I never knew the names of the two female gym teachers who used to live a couple of miles down the road; they were always referred to as "the lesbian couple." (Actually, my neighbors didn't use the term lesbian, but we won't go into that.) Other nameless people live on the road as well. For example, we have "the retired teacher," "the artist," and "the woman who has peacocks." And how could I forget "the family with the pool"?
When we first moved here we were known as "the New Yorkers." I would hope at this point I've been given credit for my 32 years in this house, but you never know. I do know some people who used to think of me as "the flower gardener," but I doubt that applies anymore. I hope some still think of me as "the blonde," although these days that does seem doubtful. But some labels stick . . . and stick and stick. "The guy with the limp" will probably still be known that way long after he's had his knee replaced.

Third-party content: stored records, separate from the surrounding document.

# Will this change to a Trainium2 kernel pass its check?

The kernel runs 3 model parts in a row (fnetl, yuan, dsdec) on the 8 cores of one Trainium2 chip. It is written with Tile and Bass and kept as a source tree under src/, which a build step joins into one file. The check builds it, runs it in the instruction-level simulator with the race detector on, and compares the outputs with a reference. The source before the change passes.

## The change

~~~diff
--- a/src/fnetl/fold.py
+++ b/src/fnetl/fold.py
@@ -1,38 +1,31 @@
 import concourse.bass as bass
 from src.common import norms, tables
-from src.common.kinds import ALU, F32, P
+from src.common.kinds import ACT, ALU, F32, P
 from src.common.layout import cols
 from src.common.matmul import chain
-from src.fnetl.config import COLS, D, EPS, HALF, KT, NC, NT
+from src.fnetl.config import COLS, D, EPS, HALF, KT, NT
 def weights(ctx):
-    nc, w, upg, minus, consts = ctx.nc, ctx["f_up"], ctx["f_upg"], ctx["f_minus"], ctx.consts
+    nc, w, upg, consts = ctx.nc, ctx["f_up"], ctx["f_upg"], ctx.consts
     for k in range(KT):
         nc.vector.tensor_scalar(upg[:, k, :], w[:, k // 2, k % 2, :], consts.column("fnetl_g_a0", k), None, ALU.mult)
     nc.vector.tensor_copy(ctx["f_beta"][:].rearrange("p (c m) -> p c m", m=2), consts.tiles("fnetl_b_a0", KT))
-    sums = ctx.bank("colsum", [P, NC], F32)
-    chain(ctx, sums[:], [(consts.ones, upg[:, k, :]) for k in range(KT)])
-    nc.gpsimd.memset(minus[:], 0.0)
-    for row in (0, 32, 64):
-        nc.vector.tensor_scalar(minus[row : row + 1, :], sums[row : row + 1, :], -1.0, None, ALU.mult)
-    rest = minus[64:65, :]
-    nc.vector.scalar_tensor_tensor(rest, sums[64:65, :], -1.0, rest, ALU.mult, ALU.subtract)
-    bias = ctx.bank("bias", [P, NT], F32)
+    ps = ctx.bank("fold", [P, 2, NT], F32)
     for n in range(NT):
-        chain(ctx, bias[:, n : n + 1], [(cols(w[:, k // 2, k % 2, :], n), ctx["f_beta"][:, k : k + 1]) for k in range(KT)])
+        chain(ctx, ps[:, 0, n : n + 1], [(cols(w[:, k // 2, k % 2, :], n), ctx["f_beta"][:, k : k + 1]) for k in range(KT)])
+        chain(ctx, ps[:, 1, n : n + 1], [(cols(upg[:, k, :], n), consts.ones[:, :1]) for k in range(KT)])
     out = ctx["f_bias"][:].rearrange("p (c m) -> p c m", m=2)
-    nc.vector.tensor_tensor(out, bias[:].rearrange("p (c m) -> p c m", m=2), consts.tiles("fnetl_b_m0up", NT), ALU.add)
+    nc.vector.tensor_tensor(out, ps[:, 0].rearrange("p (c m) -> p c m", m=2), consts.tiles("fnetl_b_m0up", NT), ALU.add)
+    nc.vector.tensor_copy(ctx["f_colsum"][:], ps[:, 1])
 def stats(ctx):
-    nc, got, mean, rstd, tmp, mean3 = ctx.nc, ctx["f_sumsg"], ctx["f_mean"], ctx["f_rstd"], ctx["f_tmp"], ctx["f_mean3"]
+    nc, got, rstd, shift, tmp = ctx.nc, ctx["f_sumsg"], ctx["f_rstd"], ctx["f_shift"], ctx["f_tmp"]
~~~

Labeling doesn't just happen in rural areas, of course. At a certain age, most of us are thought of, at least by strangers and casual acquaintenances, as "old woman" or "old man." Children are children. Teenagers are teenagers. Gays are gays, unless you live in a more evolved community than mine. As for colorblindness, I hope it will happen in my lifetime but I'm not counting on it.
Getting back to my dirt road, I've heard mention of "those people from Maryland," "the old man with the buckets" (he feeds his horses), and "Edna's sister's kid." As for me, I'm probably known as "that city woman who always has a camera around her neck" or "the one who lives in the Indian's house" (people from India lived here in the 1950s, but my neighbors have long memories) or "the one who doesn't go to our church." I don't know any of this for sure, but I know I'll never ask.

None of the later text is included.